Lines below containing the word "WHOLE" should be copied out.

Top of Extracted records

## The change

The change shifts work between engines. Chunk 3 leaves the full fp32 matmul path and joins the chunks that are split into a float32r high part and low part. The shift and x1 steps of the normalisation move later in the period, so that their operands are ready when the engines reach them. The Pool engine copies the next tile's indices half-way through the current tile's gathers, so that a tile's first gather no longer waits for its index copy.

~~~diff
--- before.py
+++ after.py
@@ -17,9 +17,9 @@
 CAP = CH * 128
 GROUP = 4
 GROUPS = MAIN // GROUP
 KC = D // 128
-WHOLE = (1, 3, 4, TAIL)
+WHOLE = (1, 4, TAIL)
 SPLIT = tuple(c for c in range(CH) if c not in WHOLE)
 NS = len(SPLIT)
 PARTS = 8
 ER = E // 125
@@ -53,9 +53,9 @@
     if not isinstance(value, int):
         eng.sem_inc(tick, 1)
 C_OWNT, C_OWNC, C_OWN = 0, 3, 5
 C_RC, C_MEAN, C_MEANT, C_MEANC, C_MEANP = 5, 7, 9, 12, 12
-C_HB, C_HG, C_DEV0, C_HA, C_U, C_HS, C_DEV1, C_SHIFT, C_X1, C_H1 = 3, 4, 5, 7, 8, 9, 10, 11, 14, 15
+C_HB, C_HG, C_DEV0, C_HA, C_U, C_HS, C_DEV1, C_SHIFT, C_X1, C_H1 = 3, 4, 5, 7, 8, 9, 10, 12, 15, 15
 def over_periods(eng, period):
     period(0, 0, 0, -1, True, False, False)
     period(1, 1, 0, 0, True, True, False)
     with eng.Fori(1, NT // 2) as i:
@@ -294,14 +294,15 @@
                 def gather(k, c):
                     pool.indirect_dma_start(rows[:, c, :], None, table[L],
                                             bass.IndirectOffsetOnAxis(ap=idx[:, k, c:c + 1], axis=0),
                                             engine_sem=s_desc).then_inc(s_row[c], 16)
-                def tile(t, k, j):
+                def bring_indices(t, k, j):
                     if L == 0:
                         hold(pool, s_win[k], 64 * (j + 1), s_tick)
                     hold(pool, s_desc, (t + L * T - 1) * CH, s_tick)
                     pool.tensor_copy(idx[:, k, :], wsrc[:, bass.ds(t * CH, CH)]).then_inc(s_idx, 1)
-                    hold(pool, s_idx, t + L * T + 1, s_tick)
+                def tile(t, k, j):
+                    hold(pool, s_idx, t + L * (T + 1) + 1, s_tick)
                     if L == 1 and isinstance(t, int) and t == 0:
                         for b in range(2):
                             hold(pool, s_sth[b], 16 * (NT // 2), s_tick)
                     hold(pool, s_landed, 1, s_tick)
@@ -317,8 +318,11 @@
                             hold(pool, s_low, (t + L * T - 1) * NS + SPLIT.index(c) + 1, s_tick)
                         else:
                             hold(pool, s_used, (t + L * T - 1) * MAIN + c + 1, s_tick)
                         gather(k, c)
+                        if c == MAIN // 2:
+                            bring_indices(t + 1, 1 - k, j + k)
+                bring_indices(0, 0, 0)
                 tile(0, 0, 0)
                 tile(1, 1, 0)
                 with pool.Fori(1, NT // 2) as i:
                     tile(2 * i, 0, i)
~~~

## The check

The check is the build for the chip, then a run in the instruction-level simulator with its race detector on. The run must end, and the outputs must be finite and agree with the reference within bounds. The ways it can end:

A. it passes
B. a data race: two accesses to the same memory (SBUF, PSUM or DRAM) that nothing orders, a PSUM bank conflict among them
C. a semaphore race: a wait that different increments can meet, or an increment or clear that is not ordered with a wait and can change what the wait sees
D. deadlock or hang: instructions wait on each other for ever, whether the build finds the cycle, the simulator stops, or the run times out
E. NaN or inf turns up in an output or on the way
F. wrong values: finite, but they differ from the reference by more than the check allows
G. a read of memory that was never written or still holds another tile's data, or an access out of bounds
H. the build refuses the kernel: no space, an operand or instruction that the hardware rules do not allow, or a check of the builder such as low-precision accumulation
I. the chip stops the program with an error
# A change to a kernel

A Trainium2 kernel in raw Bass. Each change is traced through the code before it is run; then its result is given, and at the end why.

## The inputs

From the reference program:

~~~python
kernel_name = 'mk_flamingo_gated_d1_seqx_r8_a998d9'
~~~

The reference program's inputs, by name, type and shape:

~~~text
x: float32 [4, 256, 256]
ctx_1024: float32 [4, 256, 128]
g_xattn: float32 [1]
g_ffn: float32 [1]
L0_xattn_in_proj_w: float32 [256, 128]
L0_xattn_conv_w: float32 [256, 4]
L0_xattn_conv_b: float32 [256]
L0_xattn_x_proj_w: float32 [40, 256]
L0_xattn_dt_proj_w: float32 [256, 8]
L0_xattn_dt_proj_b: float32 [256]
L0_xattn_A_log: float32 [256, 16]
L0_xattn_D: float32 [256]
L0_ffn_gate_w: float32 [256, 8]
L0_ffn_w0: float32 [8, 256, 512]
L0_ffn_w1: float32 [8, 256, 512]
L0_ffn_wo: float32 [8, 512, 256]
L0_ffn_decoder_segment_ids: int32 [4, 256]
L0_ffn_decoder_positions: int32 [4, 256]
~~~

Bottom of Extracted records

Task response:
-WHOLE = (1, 3, 4, TAIL)
+WHOLE = (1, 4, TAIL)
 SPLIT = tuple(c for c in range(CH) if c not in WHOLE)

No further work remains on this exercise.